Exercise aim:
Take the line containing "h, (i + 1) * 128" and every line after it in the data below, and print them exactly as given, with nothing else.

[Stored entries]

------------------------------------------------

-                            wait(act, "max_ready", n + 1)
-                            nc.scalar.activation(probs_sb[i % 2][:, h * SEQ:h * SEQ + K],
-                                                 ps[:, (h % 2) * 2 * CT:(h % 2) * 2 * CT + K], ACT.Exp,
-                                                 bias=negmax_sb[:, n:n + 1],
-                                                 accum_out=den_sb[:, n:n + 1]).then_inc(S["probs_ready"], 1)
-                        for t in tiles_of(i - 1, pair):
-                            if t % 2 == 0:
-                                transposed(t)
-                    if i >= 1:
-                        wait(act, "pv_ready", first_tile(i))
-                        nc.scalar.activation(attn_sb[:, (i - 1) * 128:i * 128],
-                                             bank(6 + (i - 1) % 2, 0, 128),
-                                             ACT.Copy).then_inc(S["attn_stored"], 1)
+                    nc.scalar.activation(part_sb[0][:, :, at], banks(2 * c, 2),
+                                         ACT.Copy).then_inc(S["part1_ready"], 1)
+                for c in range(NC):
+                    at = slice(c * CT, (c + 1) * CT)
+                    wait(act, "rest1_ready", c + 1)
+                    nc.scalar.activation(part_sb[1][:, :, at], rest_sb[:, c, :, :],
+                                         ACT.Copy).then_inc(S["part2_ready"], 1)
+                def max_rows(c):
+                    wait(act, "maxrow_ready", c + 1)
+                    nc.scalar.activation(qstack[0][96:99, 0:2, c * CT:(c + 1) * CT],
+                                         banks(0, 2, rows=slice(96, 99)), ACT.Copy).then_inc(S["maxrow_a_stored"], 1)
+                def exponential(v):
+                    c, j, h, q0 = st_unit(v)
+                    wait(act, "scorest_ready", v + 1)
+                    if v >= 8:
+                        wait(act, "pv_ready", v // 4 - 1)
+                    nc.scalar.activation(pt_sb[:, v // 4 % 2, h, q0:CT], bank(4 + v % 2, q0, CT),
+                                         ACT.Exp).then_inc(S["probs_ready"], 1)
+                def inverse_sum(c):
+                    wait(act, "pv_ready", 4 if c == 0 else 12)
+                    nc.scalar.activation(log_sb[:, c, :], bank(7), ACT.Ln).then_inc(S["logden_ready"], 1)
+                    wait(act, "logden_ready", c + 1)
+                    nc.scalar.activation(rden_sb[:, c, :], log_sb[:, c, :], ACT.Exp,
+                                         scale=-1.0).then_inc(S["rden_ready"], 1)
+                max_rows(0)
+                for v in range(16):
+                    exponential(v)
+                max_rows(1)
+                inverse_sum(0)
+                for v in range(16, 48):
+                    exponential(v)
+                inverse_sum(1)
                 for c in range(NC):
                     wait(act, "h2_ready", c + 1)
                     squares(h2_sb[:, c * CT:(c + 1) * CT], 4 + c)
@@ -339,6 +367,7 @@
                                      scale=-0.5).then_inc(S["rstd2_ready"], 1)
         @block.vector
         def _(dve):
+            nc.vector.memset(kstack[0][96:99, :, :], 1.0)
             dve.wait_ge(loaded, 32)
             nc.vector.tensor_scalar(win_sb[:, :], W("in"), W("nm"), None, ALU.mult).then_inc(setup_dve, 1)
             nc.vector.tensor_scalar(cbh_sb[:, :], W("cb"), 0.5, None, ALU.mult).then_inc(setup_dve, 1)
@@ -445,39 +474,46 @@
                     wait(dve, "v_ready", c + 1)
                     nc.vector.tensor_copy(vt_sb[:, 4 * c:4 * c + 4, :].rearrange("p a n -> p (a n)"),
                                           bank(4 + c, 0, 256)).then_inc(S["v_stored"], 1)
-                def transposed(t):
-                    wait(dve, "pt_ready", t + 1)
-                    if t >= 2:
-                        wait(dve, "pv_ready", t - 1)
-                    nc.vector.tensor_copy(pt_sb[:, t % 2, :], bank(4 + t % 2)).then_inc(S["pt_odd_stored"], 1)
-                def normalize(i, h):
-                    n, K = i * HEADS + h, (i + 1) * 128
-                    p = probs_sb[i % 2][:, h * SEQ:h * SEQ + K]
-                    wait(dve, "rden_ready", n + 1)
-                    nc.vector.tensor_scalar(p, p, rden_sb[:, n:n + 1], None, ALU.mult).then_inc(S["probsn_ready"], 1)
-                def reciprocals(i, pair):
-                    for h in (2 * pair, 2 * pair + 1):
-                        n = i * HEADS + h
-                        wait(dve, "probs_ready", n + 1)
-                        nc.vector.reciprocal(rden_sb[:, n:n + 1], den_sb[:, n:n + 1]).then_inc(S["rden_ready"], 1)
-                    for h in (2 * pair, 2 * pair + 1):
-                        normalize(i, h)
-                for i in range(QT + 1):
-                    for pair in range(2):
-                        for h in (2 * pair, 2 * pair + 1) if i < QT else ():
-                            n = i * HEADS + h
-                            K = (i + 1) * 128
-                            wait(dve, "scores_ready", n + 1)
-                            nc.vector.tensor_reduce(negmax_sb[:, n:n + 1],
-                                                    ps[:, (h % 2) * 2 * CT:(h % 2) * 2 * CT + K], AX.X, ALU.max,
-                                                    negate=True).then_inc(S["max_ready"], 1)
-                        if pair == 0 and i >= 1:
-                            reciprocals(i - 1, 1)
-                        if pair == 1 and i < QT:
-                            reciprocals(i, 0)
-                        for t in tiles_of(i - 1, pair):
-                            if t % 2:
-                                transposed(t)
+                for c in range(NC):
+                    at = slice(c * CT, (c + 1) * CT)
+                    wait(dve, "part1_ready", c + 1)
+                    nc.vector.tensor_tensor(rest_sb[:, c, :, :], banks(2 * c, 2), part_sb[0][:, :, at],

------------------------------------------------

Expected answer:
-                    n, K = i * HEADS + h, (i + 1) * 128
-                    p = probs_sb[i % 2][:, h * SEQ:h * SEQ + K]
-                    wait(dve, "rden_ready", n + 1)
-                    nc.vector.tensor_scalar(p, p, rden_sb[:, n:n + 1], None, ALU.mult).then_inc(S["probsn_ready"], 1)
-                def reciprocals(i, pair):
-                    for h in (2 * pair, 2 * pair + 1):
-                        n = i * HEADS + h
-                        wait(dve, "probs_ready", n + 1)
-                        nc.vector.reciprocal(rden_sb[:, n:n + 1], den_sb[:, n:n + 1]).then_inc(S["rden_ready"], 1)
-                    for h in (2 * pair, 2 * pair + 1):
-                        normalize(i, h)
-                for i in range(QT + 1):
-                    for pair in range(2):
-                        for h in (2 * pair, 2 * pair + 1) if i < QT else ():
-                            n = i * HEADS + h
-                            K = (i + 1) * 128
-                            wait(dve, "scores_ready", n + 1)
-                            nc.vector.tensor_reduce(negmax_sb[:, n:n + 1],
-                                                    ps[:, (h % 2) * 2 * CT:(h % 2) * 2 * CT + K], AX.X, ALU.max,
-                                                    negate=True).then_inc(S["max_ready"], 1)
-                        if pair == 0 and i >= 1:
-                            reciprocals(i - 1, 1)
-                        if pair == 1 and i < QT:
-                            reciprocals(i, 0)
-                        for t in tiles_of(i - 1, pair):
-                            if t % 2:
-                                transposed(t)
+                for c in range(NC):
+                    at = slice(c * CT, (c + 1) * CT)
+                    wait(dve, "part1_ready", c + 1)
+                    nc.vector.tensor_tensor(rest_sb[:, c, :, :], banks(2 * c, 2), part_sb[0][:, :, at],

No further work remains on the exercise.